## EXERCISE PROMPT
Sort through the listing below and keep each line with the word "loop". Copy those.

■ ■ ■ ■ ■ ■ ■

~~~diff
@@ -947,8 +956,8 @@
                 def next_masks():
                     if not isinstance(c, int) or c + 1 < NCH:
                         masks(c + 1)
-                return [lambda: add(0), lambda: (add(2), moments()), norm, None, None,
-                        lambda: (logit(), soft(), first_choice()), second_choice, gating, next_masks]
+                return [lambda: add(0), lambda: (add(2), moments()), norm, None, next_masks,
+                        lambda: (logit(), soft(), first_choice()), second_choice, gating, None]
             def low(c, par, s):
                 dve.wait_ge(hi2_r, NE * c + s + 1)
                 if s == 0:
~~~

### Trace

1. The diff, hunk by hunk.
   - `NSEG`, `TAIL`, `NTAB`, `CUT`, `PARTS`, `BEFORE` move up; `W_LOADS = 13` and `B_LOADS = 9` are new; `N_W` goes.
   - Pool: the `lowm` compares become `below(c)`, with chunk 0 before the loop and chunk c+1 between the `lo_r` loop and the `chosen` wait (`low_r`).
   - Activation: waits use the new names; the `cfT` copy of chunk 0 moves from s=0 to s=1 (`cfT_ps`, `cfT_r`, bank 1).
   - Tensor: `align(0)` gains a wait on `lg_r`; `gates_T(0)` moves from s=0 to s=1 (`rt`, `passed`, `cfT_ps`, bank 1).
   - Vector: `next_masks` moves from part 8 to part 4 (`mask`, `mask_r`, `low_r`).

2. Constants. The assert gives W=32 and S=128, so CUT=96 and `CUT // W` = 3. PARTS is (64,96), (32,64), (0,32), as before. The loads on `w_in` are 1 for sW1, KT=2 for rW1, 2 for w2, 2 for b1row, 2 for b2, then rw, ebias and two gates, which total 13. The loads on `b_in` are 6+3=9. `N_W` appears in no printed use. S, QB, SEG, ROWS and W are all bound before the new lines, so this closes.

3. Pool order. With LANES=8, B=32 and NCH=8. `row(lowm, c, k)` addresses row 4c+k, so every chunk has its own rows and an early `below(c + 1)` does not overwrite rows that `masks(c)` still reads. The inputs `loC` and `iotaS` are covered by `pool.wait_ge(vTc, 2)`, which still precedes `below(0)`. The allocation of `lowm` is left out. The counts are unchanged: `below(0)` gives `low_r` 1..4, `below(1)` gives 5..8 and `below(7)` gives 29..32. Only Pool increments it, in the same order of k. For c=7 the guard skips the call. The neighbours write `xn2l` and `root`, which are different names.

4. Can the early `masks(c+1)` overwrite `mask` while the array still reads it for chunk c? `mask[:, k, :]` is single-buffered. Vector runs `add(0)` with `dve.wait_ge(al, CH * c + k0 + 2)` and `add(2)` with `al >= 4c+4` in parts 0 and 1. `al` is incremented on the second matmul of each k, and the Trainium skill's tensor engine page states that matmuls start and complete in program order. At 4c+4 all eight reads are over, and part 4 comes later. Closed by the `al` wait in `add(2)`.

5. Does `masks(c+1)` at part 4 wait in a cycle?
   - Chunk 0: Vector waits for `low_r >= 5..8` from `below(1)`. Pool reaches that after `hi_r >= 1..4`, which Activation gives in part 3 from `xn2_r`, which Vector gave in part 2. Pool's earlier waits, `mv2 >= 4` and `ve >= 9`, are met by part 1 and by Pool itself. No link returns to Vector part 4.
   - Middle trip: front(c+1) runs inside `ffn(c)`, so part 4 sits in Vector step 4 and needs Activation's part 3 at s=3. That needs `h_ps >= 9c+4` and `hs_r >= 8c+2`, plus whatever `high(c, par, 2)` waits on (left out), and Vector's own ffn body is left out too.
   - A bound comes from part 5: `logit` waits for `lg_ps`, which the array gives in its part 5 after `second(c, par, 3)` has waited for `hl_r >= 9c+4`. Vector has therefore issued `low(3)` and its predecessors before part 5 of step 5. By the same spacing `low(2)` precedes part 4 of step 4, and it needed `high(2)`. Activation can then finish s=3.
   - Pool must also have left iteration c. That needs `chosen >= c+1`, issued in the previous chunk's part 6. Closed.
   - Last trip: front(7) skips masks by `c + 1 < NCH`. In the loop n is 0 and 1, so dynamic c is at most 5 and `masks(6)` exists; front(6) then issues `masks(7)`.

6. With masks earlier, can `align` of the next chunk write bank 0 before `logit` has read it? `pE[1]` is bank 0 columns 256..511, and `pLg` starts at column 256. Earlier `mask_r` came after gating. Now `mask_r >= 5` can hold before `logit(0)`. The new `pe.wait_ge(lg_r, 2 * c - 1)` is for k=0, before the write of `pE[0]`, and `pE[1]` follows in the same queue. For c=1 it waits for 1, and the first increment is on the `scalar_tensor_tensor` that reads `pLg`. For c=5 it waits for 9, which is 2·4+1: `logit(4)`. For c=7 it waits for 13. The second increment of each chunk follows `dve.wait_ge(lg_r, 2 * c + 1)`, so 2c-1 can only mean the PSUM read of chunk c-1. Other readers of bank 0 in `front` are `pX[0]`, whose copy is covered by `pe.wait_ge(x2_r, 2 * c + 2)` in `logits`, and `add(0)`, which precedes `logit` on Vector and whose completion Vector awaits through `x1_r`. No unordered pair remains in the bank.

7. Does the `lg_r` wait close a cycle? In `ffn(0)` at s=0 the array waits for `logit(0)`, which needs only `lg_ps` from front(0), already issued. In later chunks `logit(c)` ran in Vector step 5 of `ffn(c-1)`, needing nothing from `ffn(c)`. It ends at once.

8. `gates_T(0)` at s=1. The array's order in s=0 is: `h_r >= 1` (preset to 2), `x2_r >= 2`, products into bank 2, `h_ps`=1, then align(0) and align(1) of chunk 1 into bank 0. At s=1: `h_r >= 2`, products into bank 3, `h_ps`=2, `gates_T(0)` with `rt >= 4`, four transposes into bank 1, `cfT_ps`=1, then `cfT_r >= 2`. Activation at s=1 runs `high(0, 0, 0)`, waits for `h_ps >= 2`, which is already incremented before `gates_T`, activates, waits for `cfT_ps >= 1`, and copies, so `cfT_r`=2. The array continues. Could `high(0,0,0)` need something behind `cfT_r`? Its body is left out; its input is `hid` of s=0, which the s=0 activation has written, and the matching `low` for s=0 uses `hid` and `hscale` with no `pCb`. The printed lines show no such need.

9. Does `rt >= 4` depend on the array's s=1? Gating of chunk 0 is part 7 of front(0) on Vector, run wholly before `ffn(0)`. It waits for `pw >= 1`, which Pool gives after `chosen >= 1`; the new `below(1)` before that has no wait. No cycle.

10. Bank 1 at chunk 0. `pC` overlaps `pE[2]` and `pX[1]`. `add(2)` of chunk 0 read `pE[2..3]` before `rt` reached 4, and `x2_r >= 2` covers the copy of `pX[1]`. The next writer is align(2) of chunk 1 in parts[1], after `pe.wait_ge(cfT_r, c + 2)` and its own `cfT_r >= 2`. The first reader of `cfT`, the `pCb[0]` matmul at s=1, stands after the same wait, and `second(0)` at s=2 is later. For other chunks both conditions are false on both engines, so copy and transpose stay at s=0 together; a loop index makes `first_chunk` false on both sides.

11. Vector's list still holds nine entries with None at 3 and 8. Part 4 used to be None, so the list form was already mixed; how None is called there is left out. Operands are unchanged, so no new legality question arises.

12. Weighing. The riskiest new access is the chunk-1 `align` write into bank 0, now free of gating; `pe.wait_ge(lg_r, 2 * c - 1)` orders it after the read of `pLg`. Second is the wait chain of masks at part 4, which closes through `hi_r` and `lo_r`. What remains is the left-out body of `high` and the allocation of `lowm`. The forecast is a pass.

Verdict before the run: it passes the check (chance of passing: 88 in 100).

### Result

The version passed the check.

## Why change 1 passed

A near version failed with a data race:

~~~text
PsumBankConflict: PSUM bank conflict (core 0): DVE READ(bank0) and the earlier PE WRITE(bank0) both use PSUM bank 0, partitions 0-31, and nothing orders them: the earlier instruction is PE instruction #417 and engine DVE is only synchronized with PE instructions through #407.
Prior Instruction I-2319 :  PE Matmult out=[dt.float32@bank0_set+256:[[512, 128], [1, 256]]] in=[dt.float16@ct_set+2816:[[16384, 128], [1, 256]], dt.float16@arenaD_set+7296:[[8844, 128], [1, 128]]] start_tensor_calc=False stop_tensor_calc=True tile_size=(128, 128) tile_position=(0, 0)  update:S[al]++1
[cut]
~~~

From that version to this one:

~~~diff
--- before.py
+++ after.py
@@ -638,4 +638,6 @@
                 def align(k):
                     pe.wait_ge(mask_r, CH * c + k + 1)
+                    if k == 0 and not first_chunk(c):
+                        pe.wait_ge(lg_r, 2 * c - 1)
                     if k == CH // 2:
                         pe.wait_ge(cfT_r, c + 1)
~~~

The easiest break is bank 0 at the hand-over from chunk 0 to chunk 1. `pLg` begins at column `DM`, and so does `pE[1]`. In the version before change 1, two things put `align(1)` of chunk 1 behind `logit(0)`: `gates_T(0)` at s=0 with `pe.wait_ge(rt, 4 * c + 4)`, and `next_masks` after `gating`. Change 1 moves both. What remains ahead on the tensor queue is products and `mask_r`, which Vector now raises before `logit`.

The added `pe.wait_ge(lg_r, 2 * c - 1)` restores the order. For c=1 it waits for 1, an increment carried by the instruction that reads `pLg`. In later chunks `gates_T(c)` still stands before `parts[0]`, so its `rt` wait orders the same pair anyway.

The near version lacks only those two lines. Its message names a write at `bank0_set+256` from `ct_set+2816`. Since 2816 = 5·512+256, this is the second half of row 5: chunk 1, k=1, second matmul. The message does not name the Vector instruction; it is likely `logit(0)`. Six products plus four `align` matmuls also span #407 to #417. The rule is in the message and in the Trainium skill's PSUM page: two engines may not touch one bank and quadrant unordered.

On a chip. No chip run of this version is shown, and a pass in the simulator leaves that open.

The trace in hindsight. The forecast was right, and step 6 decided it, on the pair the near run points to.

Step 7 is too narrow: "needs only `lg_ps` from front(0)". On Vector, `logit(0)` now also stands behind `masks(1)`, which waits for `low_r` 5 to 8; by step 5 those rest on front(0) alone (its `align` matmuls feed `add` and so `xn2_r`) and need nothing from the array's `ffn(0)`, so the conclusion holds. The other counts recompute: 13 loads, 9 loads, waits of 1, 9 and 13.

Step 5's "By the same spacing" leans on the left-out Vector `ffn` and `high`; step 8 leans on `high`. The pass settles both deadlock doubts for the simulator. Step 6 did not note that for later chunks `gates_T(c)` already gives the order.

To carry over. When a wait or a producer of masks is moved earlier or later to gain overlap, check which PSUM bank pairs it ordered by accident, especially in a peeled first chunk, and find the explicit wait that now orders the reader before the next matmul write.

■ ■ ■ ■ ■ ■ ■

## ANSWER TO THIS EXERCISE
   - Pool: the `lowm` compares become `below(c)`, with chunk 0 before the loop and chunk c+1 between the `lo_r` loop and the `chosen` wait (`low_r`).
   - Last trip: front(7) skips masks by `c + 1 < NCH`. In the loop n is 0 and 1, so dynamic c is at most 5 and `masks(6)` exists; front(6) then issues `masks(7)`.
10. Bank 1 at chunk 0. `pC` overlaps `pE[2]` and `pX[1]`. `add(2)` of chunk 0 read `pE[2..3]` before `rt` reached 4, and `x2_r >= 2` covers the copy of `pX[1]`. The next writer is align(2) of chunk 1 in parts[1], after `pe.wait_ge(cfT_r, c + 2)` and its own `cfT_r >= 2`. The first reader of `cfT`, the `pCb[0]` matmul at s=1, stands after the same wait, and `second(0)` at s=2 is later. For other chunks both conditions are false on both engines, so copy and transpose stay at s=0 together; a loop index makes `first_chunk` false on both sides.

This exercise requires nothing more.